Roger Penske is a brilliant man. No question about it. But I can't imagine
what he really thinks? Is ISC (Roger is a major shareholder and sits on the
Board of Directors) forcing him to side with the IRL to bolster attendance
at their oval tracks? He has been rather quiet of late, preferring to put
Tim Cindric and Gil and Helio as "Front Men". Now these three gentlemen are
good and honorable men, and it must be extremely painful for them to go
before the media and mouth these 'verbal PR sound bites.' We wonder if
this has anything to do with Roger recently selling almost a $1 billion worth
of ISC stock recently.
For Cindric, it's "we need one series", almost as if they are afraid that
CART, under Pook's leadership, is gaining momentum. They will need to run
the Marlboro "Colors" at Long Beach, St. Petersburg, Miami, Toronto,
Cleveland, etc, in order to race in front of some fans, hence perhaps why
they want one series.
For Gil, it must be much more painful. He has to say that "the IRL is a very
competitive Series"...blah, blah and more blah". I still cannot forget the
look on his face at Fontana last November when I said 'Good luck in the IRL
next year, we're going to miss you.' It was sadness and pain.

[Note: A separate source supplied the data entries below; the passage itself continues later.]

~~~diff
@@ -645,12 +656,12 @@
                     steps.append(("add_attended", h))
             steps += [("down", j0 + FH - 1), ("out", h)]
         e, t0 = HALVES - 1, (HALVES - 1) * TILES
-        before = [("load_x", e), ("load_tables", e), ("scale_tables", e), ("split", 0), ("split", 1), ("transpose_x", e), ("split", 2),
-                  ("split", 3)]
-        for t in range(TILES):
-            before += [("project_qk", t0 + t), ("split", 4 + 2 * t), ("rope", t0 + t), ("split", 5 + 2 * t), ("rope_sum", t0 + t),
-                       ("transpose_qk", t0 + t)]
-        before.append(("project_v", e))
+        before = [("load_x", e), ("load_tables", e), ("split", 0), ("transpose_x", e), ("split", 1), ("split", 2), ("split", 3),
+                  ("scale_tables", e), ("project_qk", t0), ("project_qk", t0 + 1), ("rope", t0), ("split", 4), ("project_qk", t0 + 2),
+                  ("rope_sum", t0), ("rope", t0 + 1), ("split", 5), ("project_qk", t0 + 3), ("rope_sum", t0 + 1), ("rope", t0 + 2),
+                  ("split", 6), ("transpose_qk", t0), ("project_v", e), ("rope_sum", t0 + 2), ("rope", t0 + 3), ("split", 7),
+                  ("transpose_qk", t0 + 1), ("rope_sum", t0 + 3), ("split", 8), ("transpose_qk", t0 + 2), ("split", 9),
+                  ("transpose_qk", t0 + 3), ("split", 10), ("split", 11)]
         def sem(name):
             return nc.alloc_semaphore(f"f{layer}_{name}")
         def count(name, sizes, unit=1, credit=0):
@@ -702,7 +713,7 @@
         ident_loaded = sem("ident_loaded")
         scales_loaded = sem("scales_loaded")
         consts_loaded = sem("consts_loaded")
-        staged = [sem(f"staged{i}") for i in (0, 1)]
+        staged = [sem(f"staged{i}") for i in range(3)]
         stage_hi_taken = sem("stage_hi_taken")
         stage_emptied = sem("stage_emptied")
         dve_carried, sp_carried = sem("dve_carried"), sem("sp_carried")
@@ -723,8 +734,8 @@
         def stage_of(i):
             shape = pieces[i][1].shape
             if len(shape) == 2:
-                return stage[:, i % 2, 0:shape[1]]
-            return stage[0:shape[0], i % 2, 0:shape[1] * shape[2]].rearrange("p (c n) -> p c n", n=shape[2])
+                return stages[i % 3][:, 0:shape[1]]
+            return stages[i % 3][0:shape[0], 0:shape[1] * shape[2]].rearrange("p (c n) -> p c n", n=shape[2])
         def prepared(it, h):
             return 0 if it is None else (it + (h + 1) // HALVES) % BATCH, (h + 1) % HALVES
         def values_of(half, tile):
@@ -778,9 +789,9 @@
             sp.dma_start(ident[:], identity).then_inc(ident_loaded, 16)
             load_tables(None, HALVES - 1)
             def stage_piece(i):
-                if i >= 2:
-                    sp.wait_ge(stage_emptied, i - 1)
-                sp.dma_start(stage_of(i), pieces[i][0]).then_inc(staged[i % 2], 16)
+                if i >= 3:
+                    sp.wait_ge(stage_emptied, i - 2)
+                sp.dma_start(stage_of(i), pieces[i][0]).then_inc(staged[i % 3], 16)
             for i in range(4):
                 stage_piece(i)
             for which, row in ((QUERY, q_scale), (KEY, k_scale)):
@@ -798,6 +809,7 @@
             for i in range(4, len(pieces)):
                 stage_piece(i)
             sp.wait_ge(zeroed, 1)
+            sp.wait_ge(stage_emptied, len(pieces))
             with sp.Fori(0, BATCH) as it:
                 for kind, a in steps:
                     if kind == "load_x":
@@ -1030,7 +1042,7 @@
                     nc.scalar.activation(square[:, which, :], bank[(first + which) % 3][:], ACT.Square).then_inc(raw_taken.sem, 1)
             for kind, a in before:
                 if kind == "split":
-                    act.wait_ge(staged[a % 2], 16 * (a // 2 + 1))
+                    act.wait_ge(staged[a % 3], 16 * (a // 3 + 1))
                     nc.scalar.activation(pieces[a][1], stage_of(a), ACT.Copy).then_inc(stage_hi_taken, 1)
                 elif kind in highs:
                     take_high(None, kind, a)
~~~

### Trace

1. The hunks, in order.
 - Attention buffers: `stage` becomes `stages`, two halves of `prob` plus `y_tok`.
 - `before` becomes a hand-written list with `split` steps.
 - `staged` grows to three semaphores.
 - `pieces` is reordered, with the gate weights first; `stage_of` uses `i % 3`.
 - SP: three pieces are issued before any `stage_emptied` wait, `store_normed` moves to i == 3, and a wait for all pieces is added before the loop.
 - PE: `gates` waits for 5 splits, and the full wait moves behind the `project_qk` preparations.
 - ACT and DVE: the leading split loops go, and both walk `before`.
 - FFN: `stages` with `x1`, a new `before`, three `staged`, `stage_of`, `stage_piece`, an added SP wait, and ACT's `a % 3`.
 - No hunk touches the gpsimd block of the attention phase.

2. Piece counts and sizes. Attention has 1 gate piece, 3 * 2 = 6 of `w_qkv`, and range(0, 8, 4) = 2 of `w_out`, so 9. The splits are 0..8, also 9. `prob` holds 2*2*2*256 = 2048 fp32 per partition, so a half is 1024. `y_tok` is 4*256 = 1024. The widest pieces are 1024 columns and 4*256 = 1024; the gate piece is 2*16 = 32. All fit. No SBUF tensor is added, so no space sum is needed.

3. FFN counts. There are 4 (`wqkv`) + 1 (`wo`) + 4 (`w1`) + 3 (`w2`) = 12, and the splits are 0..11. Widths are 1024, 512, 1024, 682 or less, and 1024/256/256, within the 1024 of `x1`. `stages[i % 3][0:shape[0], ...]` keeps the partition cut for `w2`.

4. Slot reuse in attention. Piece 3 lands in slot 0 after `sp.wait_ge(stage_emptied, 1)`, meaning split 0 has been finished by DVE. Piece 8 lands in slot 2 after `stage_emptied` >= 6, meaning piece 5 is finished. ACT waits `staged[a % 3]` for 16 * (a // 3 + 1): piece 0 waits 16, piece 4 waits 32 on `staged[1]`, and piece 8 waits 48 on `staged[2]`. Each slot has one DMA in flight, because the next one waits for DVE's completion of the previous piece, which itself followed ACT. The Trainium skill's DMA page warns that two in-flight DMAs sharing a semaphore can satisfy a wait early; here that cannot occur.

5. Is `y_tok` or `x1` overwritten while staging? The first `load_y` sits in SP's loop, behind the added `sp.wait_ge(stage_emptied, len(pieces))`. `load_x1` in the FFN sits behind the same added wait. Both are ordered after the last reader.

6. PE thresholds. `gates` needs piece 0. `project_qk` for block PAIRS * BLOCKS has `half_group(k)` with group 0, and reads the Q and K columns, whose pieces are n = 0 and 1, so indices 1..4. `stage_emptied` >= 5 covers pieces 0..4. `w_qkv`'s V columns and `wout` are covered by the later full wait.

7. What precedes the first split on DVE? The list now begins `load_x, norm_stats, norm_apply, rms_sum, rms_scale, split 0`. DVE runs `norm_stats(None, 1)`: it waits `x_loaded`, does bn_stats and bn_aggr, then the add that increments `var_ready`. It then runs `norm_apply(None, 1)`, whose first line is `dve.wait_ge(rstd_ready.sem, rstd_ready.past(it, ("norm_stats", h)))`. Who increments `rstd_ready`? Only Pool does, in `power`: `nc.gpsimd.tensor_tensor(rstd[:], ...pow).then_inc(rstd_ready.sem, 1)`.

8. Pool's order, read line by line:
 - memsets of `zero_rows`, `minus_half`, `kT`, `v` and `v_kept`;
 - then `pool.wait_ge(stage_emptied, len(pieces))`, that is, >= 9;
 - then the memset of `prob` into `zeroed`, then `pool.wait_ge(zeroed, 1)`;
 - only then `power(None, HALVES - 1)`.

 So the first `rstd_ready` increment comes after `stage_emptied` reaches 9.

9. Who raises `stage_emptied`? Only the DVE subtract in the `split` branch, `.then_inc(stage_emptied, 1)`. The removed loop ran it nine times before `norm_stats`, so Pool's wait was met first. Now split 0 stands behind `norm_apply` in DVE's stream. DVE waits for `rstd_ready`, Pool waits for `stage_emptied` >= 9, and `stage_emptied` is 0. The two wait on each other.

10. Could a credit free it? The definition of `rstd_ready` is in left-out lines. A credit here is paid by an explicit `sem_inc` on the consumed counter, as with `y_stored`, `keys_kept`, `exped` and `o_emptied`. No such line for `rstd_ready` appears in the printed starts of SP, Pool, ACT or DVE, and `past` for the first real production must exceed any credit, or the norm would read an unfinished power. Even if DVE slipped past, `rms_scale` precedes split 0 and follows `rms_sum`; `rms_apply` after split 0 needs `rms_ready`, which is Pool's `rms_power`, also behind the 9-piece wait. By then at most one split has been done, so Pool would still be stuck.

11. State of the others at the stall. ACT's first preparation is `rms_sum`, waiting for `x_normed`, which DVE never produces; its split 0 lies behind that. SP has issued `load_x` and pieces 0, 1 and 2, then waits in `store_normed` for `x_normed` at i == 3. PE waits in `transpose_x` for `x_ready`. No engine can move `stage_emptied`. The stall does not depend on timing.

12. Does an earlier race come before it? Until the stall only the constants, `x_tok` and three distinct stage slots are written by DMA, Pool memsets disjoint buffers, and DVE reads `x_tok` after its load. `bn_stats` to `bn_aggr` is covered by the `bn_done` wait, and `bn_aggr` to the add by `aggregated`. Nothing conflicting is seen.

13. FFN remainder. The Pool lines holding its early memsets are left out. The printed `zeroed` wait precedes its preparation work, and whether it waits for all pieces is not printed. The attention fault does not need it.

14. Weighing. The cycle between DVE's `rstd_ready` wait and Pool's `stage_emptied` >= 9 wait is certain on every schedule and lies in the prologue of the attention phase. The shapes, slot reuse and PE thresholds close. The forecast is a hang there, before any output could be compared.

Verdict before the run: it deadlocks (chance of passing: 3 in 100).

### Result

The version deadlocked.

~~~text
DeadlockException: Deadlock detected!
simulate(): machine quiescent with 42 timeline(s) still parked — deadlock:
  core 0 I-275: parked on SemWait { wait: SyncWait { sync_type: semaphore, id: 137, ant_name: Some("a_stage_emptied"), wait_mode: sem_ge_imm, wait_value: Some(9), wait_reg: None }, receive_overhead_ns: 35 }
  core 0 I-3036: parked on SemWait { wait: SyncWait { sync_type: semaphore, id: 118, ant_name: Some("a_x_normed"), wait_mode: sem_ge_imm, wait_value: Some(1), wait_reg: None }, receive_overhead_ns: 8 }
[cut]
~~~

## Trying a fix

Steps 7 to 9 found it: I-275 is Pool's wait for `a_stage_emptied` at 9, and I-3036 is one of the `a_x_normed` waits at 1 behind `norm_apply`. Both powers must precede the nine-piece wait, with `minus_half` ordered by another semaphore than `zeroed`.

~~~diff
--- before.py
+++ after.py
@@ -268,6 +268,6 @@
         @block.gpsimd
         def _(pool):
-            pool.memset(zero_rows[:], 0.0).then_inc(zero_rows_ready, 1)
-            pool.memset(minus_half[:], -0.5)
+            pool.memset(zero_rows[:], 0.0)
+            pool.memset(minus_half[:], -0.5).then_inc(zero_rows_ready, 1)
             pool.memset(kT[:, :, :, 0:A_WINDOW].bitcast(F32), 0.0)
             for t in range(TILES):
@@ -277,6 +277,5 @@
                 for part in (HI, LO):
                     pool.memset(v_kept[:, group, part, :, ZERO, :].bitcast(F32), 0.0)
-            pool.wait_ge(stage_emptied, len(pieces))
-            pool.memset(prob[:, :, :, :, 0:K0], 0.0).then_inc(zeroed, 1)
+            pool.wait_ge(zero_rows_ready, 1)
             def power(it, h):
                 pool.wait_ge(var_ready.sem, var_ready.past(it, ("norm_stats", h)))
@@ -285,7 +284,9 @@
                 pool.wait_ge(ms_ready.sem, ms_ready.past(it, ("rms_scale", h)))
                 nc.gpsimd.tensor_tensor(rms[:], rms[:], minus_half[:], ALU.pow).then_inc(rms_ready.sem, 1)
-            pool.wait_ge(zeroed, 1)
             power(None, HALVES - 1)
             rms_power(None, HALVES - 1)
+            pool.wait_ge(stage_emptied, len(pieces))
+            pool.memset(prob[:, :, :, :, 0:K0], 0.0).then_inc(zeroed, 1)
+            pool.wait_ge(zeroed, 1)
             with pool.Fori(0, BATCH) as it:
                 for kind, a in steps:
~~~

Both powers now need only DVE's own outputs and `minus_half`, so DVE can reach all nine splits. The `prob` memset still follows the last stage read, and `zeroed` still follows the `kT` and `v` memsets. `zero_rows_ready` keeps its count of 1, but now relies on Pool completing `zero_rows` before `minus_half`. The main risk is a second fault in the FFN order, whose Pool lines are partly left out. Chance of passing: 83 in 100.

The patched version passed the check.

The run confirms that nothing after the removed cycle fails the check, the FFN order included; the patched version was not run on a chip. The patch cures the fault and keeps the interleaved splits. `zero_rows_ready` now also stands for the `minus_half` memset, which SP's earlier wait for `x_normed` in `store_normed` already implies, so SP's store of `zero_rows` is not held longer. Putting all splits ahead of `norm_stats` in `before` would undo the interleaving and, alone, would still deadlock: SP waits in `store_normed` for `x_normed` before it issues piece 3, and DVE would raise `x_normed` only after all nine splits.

And then
there was his 2000 Fontana "Pole Winner's Press Conference" (he qualified at
242MPH/30.222 seconds) when he was asked about future changes to Champ car
specs. He said, "I don't really care what they do as long as the cars
remain a challenge to drive." And can you believe that in
Saturday's Indianapolis Star he was quoted as saying he much prefers the
slower more stable IRL cars now than Champ Cars. He's right about
that, the powerful and downright scary Champ Cars, like F1 cars, are only
meant for the best of the best, and for drivers who want to compete at the
very highest levels.
Hmm, some challenge in driving an IRL car, as Juan Montoya referred to as
"My Tractor", and later said in Autosport magazine...(IRL CAR) "too much
downforce and too little horsepower". At Fontana the drivers said they were flat
out all the way around with their car fully trimmed out. Is this a show
or a sport?
ISC could have tried to market Southern California's huge Hispanic
community. After all, Los Angeles is the second largest Mexican city in the
world next to Mexico City. However, ISC has not done very well with Miami's
Hispanic market either. And of course, IRL does not have the 'Mexican fan
magnate' Adrian Fernandez or now, the "Three Musketeers" , Adrian, Michel and
Mario. Mexicans are big race fans, and after 6 years or more of the CART/IRL
war, they too, have already made up their collective mind that in America,
"IRL is La Segunda Serie".
Shav Glick also said
in his recent LA Times article something that has been written about many
times on AutoRacing1, that perhaps Messrs. George and Penske fail to
appreciate, "There is reason to believe that even if open wheel racing were
to become a single series again, the damage done is so severe, that there
may be no return to Indy Car's glory days, especially on the oval tracks.'
The only hope appears to be the path CART has taken, running mostly road and
street circuits and just a few select oval races where the market can
As I concluded in my article "Stranger in a Strange Land",
save for the INDY 500, open wheel oval track racing is an endangered species
in the USA. In fact, if open wheel oval track racing was a human being
Tony George would be convicted of "willful, deliberate and pre-meditated
murder in the first degree"! In ISC/Tony George's desire to
they wound up killing the IRL @ Fontana... A victim of "Friendly Fire"!